Вставать не хотелось.

— Я все хотел спросить тебя, — обратился я к Степке, — что это за женщина встретила нас тогда?

— У пристани? — Он помолчал. — Эта женщина меня бережет.

— От кого?

— Ни от кого. Вообще. Нашла что-то во мне.

— Влюбилась…

— Она мне как старшая сестра. Я всегда вспоминаю прикосновение ее руки и некоторую смущенность, если мы стоим долго. Тогда она отводит взгляд и как бы торопится опомниться.

Они жили в одном городе, виделись редко, но в полчаса она умела сказать ему несколько слов, от которых он становился уверенней. В этом южном городе, где Степке частенько бывало неуютно от нескольких всегда правильных в своей сытости современников, она выделяла его и касалась рукой так, что он долго помнил и ее руку, и взгляд. Иногда она его далеко провожала, почему-то  о н а, и надо бы поискать в этом что-то женское. «У тебя есть свое, — говорила она ему и опять брала его за руку, точно уговаривая не отказываться от самого себя. — У тебя свое лицо. Тебя любить будут и будут недовольны тобой. За это. Ты понимаешь?» Она всегда все о нем знала. Она, наверное, любила его в сладком одиноком воображении, вдали от совместной жизни, которая притупляет мечту о другом в тесноте. Когда она вспоминала его, недостижимого по возрасту и по судьбе, ей чудилось, что она дремлет в девичестве над любимыми страницами книги.

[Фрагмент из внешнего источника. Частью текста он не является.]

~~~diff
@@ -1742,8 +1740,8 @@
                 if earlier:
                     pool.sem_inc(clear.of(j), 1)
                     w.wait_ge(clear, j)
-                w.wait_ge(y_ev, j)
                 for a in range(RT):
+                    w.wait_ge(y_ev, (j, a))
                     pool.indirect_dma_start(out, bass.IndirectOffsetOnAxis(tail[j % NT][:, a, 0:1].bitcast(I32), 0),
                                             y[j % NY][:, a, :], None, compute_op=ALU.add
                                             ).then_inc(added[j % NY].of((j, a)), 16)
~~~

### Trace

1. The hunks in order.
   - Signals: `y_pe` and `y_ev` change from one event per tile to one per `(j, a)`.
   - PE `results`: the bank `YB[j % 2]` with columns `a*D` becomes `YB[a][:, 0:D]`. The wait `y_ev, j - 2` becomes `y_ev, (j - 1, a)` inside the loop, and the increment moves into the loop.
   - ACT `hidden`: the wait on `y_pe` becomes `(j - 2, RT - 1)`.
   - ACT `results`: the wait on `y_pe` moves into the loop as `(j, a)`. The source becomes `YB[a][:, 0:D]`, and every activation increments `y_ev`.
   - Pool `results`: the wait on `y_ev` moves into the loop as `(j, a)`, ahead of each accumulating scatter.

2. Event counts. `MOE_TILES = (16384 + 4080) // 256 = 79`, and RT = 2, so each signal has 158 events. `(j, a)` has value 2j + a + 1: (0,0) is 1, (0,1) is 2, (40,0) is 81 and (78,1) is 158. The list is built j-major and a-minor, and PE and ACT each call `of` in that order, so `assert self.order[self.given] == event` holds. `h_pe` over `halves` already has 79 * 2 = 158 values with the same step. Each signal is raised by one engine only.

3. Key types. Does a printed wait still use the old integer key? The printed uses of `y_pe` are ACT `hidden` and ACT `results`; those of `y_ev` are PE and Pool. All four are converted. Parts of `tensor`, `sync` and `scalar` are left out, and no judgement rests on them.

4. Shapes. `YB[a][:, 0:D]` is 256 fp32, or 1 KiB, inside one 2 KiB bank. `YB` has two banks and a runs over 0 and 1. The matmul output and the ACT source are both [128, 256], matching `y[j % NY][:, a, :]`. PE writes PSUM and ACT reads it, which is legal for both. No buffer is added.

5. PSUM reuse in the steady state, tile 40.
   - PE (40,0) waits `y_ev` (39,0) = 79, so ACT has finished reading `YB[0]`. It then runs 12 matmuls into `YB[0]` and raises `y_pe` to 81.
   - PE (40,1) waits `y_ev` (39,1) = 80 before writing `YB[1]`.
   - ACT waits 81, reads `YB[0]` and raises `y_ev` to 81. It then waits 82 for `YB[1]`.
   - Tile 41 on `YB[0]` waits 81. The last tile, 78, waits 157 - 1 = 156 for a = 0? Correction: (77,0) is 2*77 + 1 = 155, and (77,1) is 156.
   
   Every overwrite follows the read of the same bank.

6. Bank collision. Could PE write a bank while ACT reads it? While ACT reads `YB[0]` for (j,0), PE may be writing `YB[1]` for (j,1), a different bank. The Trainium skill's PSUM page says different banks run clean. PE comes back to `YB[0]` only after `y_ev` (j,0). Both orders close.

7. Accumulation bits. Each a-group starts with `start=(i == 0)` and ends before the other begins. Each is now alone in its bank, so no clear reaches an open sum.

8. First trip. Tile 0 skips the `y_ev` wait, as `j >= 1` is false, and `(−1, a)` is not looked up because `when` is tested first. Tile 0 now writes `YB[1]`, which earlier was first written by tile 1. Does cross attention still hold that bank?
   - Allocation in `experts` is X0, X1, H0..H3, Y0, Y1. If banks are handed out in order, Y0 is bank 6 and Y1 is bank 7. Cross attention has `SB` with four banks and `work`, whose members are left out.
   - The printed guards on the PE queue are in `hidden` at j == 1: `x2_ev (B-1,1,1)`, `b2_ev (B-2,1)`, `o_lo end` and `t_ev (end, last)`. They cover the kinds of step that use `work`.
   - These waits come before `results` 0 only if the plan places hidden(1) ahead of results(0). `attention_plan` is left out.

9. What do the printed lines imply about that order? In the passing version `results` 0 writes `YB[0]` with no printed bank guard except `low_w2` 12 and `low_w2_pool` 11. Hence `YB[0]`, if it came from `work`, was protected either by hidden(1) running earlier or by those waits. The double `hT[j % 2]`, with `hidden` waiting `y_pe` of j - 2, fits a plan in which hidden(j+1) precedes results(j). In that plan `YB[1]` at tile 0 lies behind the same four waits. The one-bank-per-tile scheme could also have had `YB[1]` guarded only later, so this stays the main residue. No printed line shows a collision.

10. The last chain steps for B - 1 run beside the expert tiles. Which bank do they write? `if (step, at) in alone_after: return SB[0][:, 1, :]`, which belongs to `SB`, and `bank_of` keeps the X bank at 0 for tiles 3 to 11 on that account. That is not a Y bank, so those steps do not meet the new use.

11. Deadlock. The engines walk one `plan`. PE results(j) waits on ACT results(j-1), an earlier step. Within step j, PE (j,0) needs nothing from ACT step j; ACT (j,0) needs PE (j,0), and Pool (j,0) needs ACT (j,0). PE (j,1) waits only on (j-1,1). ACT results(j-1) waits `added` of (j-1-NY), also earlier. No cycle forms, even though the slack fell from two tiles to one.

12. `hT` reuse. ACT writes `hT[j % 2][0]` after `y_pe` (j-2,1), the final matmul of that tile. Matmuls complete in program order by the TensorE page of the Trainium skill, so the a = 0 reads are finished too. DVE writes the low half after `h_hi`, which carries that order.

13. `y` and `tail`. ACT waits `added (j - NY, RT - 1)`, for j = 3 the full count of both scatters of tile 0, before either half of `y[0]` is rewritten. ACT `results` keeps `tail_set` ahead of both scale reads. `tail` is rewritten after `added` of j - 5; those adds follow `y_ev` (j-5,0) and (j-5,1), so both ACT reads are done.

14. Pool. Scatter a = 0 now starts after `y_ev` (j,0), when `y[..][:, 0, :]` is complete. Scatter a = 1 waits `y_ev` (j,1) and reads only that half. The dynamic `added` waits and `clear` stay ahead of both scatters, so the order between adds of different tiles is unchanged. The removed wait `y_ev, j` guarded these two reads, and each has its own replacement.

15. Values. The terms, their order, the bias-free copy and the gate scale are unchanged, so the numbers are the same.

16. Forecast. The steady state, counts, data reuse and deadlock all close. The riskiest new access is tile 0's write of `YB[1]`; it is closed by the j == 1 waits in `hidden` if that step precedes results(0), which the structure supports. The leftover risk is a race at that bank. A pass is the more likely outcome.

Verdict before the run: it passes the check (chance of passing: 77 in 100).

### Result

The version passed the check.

«Быть может, в этом самая главная правда, — говорила она о жизни сердца, — а остальное — условности, законы приличия, необходимости, так называемый здравый смысл».

Когда Степка уезжал, они переписывались. В письмах возникало нетерпеливое чувство к ней, переходившее грань дружества. Она же была еще сдержанней, словно боялась выдать себя, оставляла что-то при себе, и вот та правда, которую она таила, ловилась тогда еще острее.

«Уеду я отсюда, — жаловался он и ей. — Прекрасная земля, но не моя». — «На север? — спрашивала она, пугаясь. — Поезжай, поезжай!» И, глядя ей в глаза, Степка открывал, что она его выдумала, и ей хочется, чтобы он сохранился таким всегда, и в него такого она будет верить и будет в отчаянии знать, что где-то есть настоящее, есть не обрывающийся сон ее. И взамен бытия, после того как он уедет совсем и дни превратятся в месяцы и годы, явятся воспоминания, несдержанные речи, тоска души, та пронзительная доля человека, которая и есть жизнь настоящая. «Приди, приди», — будет звать она его в снах не однажды.